終わりの見えない物価高。食品やガソリン、推しのコンサート代などいろいろなものが値上がりする中、「特にこれはしんどい」と感じるポイントは人それぞれです。All About編集部が実施したアンケートには、実にさまざまな声が寄せられました。
今回はその中から、茨城県に住む38歳女性の「物価高で一番苦しいと感じること」を紹介します。
久しぶりに行った駄菓子屋で
【回答者プロフィール】
・居住地:茨城県
・年齢:38歳
・家族構成:既婚(子なし)
・雇用形態:パート・アルバイト
・職業:事務
・世帯年収:840万円
・貯蓄:約200万円
女性が物価高で一番苦しいと感じることは「子どもたちの身近な楽しみにまで影響が出ていること」だそう。
「先日、子どものころによく通っていた駄菓子屋に久しぶりに行ったのですが、お店の方が『今は100円を握りしめて買い物を楽しむ時代は終わってしまった』と悲しそうに話していました。気軽に買えたお菓子も値上がりしており、子どもたちがあまり買わなくなったため店に置かなくなった商品もあるそうです。実際に子どもたちが限られた金額の中で悩みながら買い物をしている様子を見て、物価高は大人だけでなく子どもたちの楽しみにも影響していると強く感じました」
さらに、女性は周囲の人と話していて特に衝撃を受けたことがあるそう。
「日用品や食料品の値段が一気に値上がって、今、気にせず以前のように買うと、会計時の金額が明らかに高くなり驚くことが増えました。周囲の人と話していても『節約している』『買うものを減らした』という声をよく聞くようになりました。自分だけでなく、みんな厳しい状況なんだと感じる一方で、家族が自由に使えるお金が減っている現実に少し落ち込むこともあります」
「収入が大きく変わらない中で、支出だけが増える」
そんな中、女性はどのように家計を管理しているのでしょうか。生活のやりくりのポイントを聞きました。

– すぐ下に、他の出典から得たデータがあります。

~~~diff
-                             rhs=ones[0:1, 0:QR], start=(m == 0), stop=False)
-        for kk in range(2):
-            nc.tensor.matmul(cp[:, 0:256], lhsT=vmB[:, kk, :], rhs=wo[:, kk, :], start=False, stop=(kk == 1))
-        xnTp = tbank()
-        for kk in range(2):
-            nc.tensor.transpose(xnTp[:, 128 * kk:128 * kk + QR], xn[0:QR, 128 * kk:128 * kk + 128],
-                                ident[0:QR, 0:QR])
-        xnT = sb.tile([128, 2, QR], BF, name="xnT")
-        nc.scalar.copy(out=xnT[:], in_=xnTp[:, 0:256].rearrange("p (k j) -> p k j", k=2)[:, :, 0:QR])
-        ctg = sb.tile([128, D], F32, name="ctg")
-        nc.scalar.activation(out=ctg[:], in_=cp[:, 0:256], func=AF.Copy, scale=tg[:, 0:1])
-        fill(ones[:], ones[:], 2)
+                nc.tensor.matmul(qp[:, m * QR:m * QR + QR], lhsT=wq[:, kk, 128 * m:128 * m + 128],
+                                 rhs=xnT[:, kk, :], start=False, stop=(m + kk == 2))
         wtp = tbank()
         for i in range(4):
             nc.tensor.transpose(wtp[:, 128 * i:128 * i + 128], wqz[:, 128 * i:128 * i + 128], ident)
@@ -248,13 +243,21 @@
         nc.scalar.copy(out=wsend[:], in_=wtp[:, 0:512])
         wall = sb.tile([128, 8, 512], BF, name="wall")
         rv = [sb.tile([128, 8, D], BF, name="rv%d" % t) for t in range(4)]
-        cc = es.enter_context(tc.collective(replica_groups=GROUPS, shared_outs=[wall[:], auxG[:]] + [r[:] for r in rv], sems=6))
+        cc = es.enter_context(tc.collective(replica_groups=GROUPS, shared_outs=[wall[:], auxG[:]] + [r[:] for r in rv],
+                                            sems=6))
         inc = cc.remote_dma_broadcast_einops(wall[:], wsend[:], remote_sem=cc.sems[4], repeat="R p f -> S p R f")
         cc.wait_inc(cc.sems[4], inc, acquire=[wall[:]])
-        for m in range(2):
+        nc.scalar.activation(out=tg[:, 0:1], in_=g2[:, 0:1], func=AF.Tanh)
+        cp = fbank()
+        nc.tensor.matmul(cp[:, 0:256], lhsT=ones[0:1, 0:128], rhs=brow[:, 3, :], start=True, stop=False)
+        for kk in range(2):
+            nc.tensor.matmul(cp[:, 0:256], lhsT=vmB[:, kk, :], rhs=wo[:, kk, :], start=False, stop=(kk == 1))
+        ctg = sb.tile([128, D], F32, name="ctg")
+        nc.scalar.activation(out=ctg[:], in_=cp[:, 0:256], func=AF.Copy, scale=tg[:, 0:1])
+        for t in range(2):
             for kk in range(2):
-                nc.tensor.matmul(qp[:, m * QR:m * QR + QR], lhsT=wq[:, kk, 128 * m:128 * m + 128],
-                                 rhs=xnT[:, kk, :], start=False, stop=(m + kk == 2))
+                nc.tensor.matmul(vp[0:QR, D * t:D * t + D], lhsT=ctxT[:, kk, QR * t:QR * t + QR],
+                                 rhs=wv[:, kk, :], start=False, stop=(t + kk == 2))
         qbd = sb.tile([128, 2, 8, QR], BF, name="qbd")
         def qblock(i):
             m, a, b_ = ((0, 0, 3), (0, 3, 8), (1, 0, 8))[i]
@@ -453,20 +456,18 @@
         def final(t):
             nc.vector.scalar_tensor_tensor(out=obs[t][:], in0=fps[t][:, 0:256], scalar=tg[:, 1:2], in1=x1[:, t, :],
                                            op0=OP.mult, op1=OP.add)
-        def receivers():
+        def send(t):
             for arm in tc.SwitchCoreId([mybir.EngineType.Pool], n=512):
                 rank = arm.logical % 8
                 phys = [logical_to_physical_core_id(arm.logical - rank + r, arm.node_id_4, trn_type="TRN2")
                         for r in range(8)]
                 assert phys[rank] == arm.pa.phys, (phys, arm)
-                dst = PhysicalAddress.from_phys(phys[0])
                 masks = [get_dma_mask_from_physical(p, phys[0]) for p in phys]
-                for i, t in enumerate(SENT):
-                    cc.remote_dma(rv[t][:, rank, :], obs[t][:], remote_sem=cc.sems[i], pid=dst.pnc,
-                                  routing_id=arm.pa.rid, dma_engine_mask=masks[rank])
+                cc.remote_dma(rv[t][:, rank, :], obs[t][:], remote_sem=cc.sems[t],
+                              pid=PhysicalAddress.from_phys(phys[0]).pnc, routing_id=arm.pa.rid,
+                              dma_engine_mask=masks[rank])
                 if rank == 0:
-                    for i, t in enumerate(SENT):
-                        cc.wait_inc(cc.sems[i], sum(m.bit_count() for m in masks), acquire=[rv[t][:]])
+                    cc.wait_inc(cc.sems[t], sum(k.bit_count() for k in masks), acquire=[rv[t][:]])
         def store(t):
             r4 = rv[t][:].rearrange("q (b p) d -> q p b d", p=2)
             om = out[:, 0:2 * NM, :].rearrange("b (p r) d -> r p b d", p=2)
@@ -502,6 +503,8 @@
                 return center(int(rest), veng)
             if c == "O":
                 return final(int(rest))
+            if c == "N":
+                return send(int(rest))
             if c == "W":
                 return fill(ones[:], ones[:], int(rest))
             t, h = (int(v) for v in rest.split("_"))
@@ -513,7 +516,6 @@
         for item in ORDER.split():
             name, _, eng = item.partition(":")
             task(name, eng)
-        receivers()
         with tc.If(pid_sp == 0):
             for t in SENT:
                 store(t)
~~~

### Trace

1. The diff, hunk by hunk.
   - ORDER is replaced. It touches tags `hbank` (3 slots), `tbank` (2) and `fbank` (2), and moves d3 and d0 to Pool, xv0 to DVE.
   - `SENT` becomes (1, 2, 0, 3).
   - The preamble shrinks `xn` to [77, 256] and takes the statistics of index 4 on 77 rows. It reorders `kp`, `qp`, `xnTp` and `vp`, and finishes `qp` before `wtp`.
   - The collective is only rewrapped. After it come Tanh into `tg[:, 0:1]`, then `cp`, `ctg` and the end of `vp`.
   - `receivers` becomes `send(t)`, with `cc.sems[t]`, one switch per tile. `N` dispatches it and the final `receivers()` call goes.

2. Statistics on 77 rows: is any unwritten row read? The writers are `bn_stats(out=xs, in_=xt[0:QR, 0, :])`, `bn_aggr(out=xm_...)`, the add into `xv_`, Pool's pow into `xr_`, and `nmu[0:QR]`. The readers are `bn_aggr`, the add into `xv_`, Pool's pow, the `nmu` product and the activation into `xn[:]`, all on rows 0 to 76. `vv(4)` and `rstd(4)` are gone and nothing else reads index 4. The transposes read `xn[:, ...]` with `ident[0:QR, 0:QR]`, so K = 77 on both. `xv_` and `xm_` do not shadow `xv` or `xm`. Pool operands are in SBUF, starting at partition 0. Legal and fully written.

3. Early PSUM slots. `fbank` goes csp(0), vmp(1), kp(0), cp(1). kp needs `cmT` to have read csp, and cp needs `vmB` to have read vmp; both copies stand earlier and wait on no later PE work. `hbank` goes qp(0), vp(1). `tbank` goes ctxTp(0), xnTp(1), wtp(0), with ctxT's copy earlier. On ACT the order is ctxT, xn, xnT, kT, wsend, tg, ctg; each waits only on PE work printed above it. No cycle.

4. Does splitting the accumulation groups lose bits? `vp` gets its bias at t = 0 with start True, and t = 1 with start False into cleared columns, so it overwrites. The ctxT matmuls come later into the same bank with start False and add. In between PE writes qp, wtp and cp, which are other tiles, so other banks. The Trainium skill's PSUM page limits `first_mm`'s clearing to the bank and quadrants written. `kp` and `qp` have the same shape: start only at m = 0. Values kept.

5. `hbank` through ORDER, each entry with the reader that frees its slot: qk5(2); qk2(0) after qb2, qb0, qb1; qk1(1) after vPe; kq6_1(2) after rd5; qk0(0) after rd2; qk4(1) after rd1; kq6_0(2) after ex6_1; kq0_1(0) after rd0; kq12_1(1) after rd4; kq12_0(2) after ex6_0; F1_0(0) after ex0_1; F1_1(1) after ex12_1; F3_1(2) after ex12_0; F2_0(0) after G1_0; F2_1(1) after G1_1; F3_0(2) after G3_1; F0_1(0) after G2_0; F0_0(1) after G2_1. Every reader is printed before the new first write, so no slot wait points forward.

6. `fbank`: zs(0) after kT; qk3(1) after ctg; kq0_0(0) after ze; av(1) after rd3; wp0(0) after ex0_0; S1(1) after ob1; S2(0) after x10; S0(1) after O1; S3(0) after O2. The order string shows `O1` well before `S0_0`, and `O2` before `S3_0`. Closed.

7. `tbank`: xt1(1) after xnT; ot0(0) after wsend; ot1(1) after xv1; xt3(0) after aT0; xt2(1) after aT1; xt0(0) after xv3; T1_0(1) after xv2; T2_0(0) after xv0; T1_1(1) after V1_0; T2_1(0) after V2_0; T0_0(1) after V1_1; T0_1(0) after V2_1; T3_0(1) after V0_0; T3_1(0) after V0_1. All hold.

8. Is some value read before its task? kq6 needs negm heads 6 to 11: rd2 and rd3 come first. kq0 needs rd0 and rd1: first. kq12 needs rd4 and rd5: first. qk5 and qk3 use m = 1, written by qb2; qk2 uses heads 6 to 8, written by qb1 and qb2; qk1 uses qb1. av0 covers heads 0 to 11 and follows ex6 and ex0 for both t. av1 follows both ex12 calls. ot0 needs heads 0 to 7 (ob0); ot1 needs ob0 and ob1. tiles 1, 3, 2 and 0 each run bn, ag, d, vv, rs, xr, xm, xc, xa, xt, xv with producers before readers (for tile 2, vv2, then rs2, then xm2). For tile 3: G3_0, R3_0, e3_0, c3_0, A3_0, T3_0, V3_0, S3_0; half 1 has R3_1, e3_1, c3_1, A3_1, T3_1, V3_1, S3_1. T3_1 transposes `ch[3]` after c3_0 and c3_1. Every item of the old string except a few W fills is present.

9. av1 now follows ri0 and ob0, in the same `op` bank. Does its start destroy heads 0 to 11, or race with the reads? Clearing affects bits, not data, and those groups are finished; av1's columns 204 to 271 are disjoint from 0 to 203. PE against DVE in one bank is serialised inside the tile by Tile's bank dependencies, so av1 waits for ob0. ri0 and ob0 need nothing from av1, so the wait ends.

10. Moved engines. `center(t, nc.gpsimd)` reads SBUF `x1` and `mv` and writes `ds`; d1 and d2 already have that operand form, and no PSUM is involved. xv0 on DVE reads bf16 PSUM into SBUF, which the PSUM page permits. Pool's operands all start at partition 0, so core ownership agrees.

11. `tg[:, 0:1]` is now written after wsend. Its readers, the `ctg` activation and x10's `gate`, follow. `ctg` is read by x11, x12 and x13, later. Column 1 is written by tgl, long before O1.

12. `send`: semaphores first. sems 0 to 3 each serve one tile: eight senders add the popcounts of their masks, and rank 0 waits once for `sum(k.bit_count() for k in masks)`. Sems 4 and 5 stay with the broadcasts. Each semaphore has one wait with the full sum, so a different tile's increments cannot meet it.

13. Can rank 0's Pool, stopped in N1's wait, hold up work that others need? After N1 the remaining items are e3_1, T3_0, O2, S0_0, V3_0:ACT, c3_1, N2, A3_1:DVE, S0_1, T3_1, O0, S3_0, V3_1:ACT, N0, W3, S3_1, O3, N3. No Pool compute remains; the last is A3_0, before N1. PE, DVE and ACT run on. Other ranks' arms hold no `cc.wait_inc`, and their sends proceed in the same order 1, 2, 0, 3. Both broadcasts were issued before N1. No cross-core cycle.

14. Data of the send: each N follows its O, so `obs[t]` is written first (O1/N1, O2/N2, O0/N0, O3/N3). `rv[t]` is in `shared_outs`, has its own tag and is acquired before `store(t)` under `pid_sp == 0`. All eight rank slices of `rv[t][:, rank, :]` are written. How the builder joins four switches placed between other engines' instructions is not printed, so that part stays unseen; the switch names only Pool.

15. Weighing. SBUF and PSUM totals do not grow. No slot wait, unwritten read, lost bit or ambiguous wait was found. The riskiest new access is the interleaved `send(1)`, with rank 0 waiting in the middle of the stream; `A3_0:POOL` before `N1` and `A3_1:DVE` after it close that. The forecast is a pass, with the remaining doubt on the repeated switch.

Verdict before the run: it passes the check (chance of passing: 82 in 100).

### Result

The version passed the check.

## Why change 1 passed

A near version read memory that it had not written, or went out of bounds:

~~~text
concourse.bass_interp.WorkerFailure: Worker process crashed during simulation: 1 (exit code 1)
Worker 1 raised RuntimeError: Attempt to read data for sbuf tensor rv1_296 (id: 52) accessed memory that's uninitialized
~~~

「買い物の回数を減らすように意識するようにしています。特売日や近所の方からの情報などで、価格が安い店舗を選んで購入するようにしたり、必要なものだけを事前にリスト化して無駄な出費を減らしたりしています。さらに、大好きな外食を減らして、毎日大変ですが自炊の回数を増やすなど、日々の小さな積み重ねで節約を意識して生活しています」
知恵を絞って物価高から家計を守っている女性ですが、将来についてはどのように考えているのでしょうか。
「物価高がこのまま続いた場合、5年後や10年後は、今以上に生活費の負担が大きくなり、日常的な支出にも慎重にならざるを得ないと感じています。収入が大きく変わらない中で、支出だけが増える状況が続くと、将来への不安も強くなると思います。その一方で、収入を増やす工夫や副業などにも積極的に取り組み、生活に少しでも余裕を持てるようにしていきたいと考えています」
現在の生活だけではなく、今後の生活にも気を配る堅実さがうかがえます。
最後に、この苦しい状況を打破するために何が必要だと思うか、国や社会に求めることや、自分自身が現状を変えるために検討していることを聞きました。
「現在の物価高の状況を改善するためには、国や社会には賃上げの推進や生活必需品に対する負担軽減の対策をより強化してほしいと感じています。特に日常生活に直結する食料品や光熱費の負担が大きいため、その点への支援が絶対に必要だと思います。また、自分自身としては現在副業などで収入を増やすことを検討しており、在宅でできる仕事に取り組むことで、少しでも家計の負担を減らしたいと考えています。今後も収入を増やすための行動を積極的に続けていきたいです」
<調査概要>
物価高で一番苦しいと感じることに関するアンケート
調査方法:インターネットアンケート
調査実施日:2026年4月6日
調査対象:全国10~70代の250人(男性:76人、女性:173人、回答しない:1人)
※回答者のコメントは原文のまま記載しています。